Sorry for the late reply. The issue seems to be with the GPG key you have retrieved which is from Intel itself, and I believe the command that fetches and installs it didn't run correctly. Can you clean out your cache from building the image and try rebuilding it again to see what you get? I checked and can access and use the GPG key without issue here when I rebuilt the image from scratch just a while ago in the United States where I live. That to me means that it's not an outage from fetching the GPG key which was an issue a month ago. I'm not sure if your geographic region, HTTPS proxy settings, or corporate firewall/policy has anything to do with not being able to access it but I do find it weird you aren't able to access your company's own domain here for something like this. I am pulling the key using this line in the Dockerfile which I derived from Intel's own documentation for oneAPI installation for APT Linux system in Step 3 here. Here's the line I used which I believe you are running into an issue with.

RUN no_proxy=$no_proxy wget --progress=dot:giga -O- https://apt.repos.intel.com/intel-gpg-keys/GPG-PUB-KEY-INTEL-SW-PRODUCTS.PUB    | gpg --dearmor | tee /usr/share/keyrings/oneapi-archive-keyring.gpg > /dev/null &&    echo 'deb [signed-by=/usr/share/keyrings/oneapi-archive-keyring.gpg] https://apt.repos.intel.com/oneapi all main'    | tee /etc/apt/sources.list.d/oneAPI.list

Besides a few added arguments, this should be verbatim the commands from that page chained together. Maybe try without proxy? Just for reference, I just use the following when I build my image here locally: docker build -t ipex-arc-comfy:latest -f Dockerfile.latest .

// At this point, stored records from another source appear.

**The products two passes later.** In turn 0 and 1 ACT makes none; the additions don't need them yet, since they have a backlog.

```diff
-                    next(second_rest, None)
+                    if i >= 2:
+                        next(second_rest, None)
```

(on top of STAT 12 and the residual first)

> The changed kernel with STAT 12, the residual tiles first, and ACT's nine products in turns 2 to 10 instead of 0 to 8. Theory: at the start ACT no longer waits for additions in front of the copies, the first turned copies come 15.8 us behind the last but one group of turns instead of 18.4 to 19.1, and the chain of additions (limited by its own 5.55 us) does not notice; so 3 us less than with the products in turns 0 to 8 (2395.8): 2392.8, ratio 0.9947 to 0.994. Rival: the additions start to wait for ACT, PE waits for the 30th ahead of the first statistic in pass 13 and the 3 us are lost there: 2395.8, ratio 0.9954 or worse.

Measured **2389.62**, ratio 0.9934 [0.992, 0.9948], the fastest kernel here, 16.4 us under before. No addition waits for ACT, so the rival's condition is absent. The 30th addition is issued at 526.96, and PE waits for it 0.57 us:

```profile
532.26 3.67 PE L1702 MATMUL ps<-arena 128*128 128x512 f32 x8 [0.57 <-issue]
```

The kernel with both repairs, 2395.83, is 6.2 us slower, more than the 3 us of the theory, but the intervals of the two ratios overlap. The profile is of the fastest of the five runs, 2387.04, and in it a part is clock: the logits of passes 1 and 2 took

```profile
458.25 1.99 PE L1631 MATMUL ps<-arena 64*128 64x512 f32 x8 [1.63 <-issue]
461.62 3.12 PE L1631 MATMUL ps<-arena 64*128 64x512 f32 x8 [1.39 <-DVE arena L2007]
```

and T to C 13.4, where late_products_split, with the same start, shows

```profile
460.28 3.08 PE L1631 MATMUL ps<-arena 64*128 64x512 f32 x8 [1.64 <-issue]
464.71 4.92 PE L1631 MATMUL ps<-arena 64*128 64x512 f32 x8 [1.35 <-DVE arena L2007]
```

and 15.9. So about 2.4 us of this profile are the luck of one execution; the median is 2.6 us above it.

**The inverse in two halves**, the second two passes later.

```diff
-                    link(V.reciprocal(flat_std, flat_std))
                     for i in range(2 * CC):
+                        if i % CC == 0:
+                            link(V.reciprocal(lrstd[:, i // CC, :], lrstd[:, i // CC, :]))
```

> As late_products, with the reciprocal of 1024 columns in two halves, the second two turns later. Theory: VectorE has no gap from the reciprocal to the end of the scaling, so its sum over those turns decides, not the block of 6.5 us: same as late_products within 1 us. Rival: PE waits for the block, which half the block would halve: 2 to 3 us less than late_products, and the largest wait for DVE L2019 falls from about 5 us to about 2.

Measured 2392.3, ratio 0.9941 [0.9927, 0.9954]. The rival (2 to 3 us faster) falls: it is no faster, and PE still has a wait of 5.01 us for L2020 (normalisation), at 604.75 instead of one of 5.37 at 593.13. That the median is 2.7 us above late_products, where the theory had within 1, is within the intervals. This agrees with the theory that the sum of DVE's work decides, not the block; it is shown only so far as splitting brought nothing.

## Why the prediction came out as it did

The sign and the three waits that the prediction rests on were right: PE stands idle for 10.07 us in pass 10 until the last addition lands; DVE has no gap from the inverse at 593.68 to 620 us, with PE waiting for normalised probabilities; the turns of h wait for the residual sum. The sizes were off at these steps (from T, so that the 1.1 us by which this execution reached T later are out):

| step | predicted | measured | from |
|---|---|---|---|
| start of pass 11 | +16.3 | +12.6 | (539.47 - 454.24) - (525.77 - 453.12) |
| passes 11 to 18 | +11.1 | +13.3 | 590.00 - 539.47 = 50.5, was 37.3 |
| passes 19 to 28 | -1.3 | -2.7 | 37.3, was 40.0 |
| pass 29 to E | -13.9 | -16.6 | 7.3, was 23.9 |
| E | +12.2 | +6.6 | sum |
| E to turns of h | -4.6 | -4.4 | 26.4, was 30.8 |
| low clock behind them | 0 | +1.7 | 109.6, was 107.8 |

Unrelated to the above, but there are a few other pieces of information I want to mention because I forgot to include in my initial bug report which I believe you will find helpful with solving this bug. I built a container using the following arguments on my Linux system to generate the bug report's output.

docker run -it --device /dev/dri --network=host -v /home/simonlui/Code_Repositories/ComfyUI:/ComfyUI:Z -v /home/simonlui/Code_Repositories/models:/models:Z -v deps:/deps -v huggingface:/root/.cache/huggingface  --security-opt=label=disable --name comfy-server -e ComfyArgs="--listen --disable-ipex-optimize" localhost/ipex-arc-comfy:latest

Obviously, adapt the above to your system but I believe you should be able to replicate it using the same arguments I did.

If you want to experiment with the image and installation with a container, you need to override the entrypoint startup.sh script I set. You can do this by adding in --entrypoint bash before the localhost/ipex-arc-comfy:latest argument with the example build line I used and omitting the -e ComfyArgs="--listen --disable-ipex-optimize". You can still run ComfyUI manually if you run the following lines inside such a container:

source /deps/venv/bin/activate
python3 /ComfyUI/main.py --listen --disable-ipex-optimize

But you should be able to quit out into the container bash shell using Crtl-C and do whatever instead of the normally intended usage of starting and stopping the container.

simonlui avatar Dec 21 '23 09:12 simonlui

The only system I have available with an Arc A770 GPU to work with at this time is a system based outside of the US. Because I'm in the US, and I need VPN to access it, there are proxy settings to be configured. I resolved that, but I might have hit a firewall issue. I'm currently working with my team to resolve this before I can proceed with building the docker image. This is not an issue on US-based systems.

And thank you for the additional notes. Your sample docker run command will help me run mine with changes to the arguments.

alexsin368 avatar Dec 22 '23 00:12 alexsin368

Any updates with this issue?

simonlui avatar Jan 07 '24 01:01 simonlui

The fact that it is taking weeks to locate an Intel GPU at Intel is really not inspiring much confidence and AMD is coming out with a cheap 16GB VRAM card this month. My A770 is still in the return window until the end of the month and I am seriously considering taking advantage of it. I got this card to do SD and right now it is a serious struggle. Is there a reason to believe its going to get better?

KerfuffleV2 avatar Jan 11 '24 13:01 KerfuffleV2

The fact that it is taking weeks to locate an Intel GPU at Intel is really not inspiring much confidence and AMD is coming out with a cheap 16GB VRAM card this month. My A770 is still in the return window until the end of the month and I am seriously considering taking advantage of it. I got this card to do SD and right now it is a serious struggle. Is there a reason to believe its going to get better?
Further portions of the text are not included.